F. Ronda

Hoy hace dos semanas que dimos sepultura a Francisco Ronda en el camposanto de Benissa, allí, entre el cielo y el mar, en mitad de una tierra abrumada de almendros de nieve y de una lluvia hondamente aliada con la emoción de todos. Como decía Bertolt Brecht, sabemos que hay hombres que luchan un día y son buenos, también que hay otros que luchan muchos años y son mejores, pero luego están los que luchan toda la vida; éstos -conviene recordarlo- son los imprescindibles. La cita de Brecht me sirve, esencialmente, para definir a un hombre imprescindible que se murió sin saberlo.
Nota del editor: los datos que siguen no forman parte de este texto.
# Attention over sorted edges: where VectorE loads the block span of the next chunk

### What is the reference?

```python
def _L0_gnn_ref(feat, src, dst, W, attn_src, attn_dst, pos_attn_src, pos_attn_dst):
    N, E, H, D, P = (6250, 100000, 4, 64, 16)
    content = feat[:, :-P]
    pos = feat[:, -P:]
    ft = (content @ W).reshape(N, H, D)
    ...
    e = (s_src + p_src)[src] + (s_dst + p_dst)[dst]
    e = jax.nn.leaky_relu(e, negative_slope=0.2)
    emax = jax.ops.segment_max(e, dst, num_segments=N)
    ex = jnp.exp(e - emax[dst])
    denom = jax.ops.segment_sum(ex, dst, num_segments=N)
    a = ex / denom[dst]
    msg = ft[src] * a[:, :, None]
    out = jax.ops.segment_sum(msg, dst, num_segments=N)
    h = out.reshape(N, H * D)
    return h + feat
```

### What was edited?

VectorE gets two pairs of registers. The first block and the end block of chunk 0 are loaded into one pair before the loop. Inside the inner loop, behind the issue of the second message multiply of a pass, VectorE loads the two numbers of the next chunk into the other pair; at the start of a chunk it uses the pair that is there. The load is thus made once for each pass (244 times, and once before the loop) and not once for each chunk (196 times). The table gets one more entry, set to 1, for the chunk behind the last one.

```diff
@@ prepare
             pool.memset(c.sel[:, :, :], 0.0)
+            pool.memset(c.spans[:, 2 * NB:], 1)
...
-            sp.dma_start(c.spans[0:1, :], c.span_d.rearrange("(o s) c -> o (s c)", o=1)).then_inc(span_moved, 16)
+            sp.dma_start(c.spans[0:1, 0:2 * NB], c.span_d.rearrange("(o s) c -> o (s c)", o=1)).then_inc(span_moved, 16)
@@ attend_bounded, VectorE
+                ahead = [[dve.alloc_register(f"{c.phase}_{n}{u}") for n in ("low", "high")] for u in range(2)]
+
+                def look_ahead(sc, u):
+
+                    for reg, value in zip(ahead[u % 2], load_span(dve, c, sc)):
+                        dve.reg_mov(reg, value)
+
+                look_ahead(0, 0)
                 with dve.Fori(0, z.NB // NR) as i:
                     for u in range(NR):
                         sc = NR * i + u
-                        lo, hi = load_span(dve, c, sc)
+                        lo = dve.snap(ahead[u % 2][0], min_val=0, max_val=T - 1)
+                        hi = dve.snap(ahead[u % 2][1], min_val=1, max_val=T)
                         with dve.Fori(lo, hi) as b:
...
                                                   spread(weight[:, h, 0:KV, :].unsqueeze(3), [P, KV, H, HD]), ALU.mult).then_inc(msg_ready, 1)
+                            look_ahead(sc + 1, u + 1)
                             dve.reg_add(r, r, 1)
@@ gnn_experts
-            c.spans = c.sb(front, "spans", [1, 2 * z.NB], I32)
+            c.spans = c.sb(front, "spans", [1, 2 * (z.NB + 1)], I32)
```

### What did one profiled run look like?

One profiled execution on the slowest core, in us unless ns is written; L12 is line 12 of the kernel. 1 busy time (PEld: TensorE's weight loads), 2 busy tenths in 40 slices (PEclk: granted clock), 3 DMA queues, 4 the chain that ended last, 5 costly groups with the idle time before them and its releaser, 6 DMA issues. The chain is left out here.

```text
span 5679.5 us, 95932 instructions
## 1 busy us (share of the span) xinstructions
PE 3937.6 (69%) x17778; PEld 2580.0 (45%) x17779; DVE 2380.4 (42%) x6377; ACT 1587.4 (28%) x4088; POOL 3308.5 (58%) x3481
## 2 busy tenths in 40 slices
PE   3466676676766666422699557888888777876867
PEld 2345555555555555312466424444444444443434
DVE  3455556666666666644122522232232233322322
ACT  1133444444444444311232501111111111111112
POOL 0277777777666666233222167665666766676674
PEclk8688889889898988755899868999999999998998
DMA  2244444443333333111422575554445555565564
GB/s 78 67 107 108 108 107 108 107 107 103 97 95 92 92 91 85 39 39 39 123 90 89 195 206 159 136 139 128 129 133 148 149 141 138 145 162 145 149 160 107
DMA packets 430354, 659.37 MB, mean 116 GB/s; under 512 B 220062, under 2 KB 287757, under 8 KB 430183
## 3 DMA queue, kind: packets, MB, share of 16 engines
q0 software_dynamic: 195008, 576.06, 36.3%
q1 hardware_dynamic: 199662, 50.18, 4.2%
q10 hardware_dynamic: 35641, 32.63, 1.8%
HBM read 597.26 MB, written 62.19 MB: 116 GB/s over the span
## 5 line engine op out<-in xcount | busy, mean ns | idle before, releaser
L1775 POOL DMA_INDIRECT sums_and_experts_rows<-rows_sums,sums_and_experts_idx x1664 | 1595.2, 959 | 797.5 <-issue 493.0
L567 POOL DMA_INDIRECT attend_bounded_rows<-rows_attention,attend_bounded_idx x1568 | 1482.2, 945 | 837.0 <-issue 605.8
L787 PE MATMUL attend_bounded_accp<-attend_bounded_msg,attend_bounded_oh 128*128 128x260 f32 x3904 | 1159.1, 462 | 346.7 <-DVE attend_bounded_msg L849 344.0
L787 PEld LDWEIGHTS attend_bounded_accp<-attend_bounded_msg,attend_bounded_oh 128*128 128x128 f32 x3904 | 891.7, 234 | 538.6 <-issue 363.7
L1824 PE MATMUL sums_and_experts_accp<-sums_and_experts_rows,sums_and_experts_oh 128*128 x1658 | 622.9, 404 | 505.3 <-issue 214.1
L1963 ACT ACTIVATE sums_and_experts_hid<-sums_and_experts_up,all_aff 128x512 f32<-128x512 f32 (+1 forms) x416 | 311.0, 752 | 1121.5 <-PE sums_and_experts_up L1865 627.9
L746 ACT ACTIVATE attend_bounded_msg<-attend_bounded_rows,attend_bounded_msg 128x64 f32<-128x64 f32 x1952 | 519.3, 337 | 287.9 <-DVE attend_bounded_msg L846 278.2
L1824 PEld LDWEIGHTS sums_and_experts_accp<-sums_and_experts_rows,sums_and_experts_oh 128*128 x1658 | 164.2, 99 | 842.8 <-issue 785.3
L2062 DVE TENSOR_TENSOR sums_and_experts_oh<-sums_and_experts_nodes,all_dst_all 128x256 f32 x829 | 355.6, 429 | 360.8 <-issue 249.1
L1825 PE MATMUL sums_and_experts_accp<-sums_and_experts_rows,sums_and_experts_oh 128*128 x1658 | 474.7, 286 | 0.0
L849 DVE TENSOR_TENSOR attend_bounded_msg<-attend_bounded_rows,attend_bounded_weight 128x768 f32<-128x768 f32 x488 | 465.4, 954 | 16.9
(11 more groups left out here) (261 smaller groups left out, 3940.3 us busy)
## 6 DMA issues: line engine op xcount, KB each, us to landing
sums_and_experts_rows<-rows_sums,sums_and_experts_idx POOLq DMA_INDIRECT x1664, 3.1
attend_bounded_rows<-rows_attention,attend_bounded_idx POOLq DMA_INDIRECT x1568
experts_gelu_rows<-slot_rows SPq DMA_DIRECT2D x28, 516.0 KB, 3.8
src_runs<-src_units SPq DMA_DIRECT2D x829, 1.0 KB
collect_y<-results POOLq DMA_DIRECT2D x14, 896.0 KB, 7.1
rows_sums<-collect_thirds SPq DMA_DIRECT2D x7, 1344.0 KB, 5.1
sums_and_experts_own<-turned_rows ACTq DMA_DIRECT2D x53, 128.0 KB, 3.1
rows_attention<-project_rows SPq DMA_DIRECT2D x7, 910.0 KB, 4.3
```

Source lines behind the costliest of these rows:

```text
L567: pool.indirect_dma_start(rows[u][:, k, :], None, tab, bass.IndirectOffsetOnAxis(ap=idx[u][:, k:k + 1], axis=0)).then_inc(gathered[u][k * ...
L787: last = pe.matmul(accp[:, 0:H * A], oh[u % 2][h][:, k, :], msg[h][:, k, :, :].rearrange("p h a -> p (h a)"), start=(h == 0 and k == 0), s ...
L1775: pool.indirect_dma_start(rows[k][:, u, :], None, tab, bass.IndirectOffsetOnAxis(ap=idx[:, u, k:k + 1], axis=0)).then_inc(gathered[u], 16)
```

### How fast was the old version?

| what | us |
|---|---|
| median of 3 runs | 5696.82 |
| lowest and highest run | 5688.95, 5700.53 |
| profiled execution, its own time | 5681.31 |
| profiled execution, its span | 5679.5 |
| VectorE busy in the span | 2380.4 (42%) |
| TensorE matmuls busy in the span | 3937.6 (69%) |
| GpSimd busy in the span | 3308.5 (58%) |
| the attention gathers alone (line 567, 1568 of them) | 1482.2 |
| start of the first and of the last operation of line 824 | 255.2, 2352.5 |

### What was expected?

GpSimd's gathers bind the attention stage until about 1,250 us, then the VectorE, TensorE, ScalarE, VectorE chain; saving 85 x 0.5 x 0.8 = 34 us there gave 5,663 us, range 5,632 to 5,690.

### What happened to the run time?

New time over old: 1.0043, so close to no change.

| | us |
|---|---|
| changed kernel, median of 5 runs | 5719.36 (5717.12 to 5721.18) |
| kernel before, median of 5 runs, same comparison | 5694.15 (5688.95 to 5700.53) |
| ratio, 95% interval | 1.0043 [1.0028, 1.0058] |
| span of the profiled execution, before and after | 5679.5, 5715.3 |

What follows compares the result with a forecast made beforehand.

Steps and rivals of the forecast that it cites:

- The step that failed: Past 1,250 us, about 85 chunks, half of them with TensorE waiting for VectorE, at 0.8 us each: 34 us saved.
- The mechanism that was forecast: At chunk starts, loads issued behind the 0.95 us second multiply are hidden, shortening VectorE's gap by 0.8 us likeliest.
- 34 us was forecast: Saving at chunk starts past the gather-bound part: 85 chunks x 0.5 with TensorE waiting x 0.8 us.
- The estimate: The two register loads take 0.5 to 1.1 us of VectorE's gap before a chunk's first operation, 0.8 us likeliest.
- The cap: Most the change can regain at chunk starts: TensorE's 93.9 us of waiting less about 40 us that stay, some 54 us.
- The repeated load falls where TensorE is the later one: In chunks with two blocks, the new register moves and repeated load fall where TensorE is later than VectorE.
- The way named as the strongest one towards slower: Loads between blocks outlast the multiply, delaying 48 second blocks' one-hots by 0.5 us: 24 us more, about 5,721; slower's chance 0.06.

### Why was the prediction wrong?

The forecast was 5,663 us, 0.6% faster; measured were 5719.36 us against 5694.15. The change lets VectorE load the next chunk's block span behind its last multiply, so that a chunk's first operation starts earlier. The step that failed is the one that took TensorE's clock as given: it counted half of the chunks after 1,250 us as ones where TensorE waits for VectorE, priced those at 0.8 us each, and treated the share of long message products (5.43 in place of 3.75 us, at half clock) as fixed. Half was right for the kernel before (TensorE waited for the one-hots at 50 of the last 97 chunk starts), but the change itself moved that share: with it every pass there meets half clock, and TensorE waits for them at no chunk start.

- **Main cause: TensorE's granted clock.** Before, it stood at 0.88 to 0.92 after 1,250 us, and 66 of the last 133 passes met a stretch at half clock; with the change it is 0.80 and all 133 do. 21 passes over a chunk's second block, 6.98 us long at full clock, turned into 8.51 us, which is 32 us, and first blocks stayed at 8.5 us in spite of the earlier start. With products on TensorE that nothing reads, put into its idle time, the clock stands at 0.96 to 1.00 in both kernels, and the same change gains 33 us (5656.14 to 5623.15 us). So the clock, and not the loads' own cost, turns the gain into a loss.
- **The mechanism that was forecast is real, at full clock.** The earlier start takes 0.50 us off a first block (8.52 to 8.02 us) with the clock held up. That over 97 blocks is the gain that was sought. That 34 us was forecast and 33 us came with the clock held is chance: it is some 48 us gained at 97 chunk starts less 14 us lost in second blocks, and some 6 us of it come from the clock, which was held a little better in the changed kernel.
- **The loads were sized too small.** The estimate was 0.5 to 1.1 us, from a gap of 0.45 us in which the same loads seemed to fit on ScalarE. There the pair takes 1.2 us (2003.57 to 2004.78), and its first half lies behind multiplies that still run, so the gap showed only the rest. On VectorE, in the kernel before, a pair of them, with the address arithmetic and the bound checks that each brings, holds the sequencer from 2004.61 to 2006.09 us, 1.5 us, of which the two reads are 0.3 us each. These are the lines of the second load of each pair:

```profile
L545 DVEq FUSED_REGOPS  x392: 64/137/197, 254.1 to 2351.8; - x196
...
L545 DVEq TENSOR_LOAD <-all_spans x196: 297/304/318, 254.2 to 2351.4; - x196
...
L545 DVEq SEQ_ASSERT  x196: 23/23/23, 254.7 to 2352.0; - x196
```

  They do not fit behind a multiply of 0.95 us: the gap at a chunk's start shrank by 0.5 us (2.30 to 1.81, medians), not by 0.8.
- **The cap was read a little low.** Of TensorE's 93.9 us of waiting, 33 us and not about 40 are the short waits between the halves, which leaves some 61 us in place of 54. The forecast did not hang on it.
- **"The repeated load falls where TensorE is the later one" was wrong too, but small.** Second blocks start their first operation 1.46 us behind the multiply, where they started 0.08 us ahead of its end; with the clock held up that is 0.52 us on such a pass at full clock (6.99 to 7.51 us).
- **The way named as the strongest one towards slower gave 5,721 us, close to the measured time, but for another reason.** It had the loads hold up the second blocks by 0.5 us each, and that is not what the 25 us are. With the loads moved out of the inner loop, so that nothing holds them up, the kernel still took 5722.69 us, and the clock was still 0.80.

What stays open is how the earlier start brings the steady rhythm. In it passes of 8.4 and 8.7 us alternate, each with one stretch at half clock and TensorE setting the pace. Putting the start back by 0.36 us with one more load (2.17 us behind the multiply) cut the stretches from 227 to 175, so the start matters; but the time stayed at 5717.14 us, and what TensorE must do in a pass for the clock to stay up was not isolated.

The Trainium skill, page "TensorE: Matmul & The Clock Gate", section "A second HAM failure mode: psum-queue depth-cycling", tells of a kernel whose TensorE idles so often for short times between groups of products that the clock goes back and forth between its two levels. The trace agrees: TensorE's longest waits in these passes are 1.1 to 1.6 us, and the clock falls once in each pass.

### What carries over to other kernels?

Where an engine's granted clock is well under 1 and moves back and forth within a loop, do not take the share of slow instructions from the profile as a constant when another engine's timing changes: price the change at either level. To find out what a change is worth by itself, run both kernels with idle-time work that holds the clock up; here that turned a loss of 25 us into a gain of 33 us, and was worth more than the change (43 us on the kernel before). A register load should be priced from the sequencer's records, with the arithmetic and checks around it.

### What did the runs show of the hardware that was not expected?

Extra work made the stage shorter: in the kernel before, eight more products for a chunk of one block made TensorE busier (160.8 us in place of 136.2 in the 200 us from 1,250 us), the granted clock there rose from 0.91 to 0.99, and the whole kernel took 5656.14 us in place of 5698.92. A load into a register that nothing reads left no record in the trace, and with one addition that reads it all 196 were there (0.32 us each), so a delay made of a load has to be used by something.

Nos conocimos a primeros de año, cuando empecé a frecuentar esas tierras de la Marina Alta a raíz de un reencuentro íntimo y arrebatador. Quizá también porque parte de mi nueva novela transcurre en los campos y lugares de Benissa y Moraira, la mano de Anna me llevó hasta él. Encontré a Francisco en la paz de su casa, sentado en su sillón de excombatiente, con la cara recién rasurada y un color de prematuro adiós en el rostro y el dorso de las manos. Yo intuía que su batalla con las cosas era una derrota anunciada, pero me conmovía el modo altivo con que afrontaba las ofensivas de su enfermedad. La estrategia de contraatacar hasta el último minuto con la pólvora de su sonrisa (entre pura y socarrona), de reclamar mi afecto más allá de un simple apretón de manos, exigiéndome un abrazo al terminar, un beso en la sien o en la frente antes de marcharme con la promesa de volver en unos días, me ganó como a un niño.
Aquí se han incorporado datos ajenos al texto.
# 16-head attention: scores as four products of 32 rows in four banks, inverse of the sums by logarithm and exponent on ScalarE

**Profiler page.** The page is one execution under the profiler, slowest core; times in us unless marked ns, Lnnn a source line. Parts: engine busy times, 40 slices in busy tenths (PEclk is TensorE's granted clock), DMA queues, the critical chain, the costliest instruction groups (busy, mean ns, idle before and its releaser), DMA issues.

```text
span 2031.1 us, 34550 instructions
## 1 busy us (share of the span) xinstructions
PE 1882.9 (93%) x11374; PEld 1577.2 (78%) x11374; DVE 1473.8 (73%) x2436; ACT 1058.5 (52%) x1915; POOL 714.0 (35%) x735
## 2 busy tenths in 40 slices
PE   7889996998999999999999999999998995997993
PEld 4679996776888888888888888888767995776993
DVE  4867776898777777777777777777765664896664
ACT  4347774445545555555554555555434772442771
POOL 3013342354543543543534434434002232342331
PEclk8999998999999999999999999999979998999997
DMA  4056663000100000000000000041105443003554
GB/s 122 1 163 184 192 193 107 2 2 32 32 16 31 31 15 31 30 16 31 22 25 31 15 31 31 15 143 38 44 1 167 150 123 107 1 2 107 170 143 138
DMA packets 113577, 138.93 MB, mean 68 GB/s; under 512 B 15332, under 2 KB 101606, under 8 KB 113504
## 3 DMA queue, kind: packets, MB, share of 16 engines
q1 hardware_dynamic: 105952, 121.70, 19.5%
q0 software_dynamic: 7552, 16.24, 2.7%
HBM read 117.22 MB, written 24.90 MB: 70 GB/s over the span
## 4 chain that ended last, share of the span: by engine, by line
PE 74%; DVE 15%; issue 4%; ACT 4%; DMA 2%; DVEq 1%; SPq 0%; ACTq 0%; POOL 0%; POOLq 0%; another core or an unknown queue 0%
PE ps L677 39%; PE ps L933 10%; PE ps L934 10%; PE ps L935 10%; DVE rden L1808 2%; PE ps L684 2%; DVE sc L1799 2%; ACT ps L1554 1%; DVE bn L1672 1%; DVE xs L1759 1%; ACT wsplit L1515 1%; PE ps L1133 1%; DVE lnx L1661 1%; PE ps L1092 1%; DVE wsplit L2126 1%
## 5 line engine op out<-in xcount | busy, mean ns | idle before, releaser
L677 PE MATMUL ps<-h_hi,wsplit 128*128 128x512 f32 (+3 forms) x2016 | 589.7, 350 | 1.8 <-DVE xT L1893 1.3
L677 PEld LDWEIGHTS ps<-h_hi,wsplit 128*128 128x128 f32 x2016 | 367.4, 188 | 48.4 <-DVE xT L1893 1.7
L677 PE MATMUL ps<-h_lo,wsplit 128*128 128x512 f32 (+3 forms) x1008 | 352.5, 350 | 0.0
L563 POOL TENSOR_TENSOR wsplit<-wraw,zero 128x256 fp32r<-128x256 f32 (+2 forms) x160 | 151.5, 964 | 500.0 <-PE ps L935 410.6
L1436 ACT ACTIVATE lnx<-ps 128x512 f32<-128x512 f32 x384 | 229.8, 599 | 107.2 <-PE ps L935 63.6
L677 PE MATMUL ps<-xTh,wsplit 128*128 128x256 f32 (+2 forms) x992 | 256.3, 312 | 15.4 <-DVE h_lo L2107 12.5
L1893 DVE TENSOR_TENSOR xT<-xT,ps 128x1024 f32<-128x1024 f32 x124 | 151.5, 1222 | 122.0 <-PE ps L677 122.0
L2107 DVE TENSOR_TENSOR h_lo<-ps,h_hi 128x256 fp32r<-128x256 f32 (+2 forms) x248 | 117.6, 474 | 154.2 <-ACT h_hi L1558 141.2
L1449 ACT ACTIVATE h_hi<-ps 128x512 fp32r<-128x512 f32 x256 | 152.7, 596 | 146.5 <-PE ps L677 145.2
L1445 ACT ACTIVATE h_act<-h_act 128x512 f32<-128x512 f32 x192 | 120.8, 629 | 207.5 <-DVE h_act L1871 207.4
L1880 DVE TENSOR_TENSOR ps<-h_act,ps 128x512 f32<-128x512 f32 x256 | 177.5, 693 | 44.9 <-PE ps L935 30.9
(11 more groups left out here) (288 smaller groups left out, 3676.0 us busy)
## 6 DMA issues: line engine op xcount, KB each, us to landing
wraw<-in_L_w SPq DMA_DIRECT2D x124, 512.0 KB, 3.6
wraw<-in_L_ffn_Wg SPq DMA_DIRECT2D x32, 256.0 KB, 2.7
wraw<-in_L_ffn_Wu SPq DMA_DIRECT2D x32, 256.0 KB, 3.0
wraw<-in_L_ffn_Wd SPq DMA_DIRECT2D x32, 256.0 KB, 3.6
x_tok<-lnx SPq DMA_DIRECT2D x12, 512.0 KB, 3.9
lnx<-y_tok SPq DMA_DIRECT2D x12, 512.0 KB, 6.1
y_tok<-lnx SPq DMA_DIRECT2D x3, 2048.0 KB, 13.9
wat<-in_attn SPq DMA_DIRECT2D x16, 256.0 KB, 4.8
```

Después me di cuenta de que la vida de los hombres no se ajusta a medidas de tiempo o de espacio, sino a la intensidad con que se apure; y ese mes y medio al lado de Francisco vale, sin duda, mucho más que decenios de brega junto a mortales bastante prescindibles. Llegué tarde a su llamada, un par de horas después de que cerrara los ojos en brazos de Paquita Femenía, la mujer que más le ha amado en este mundo. Yo también le quería, y siento su falta en el corazón y en el paisaje de esa Marina Alta que no es igual sin él, sin el último Carrull de esa saga de hombres buenos, imprescindibles, que habitan las estrellas y nos protegen siempre desde la órbita de su sabiduría.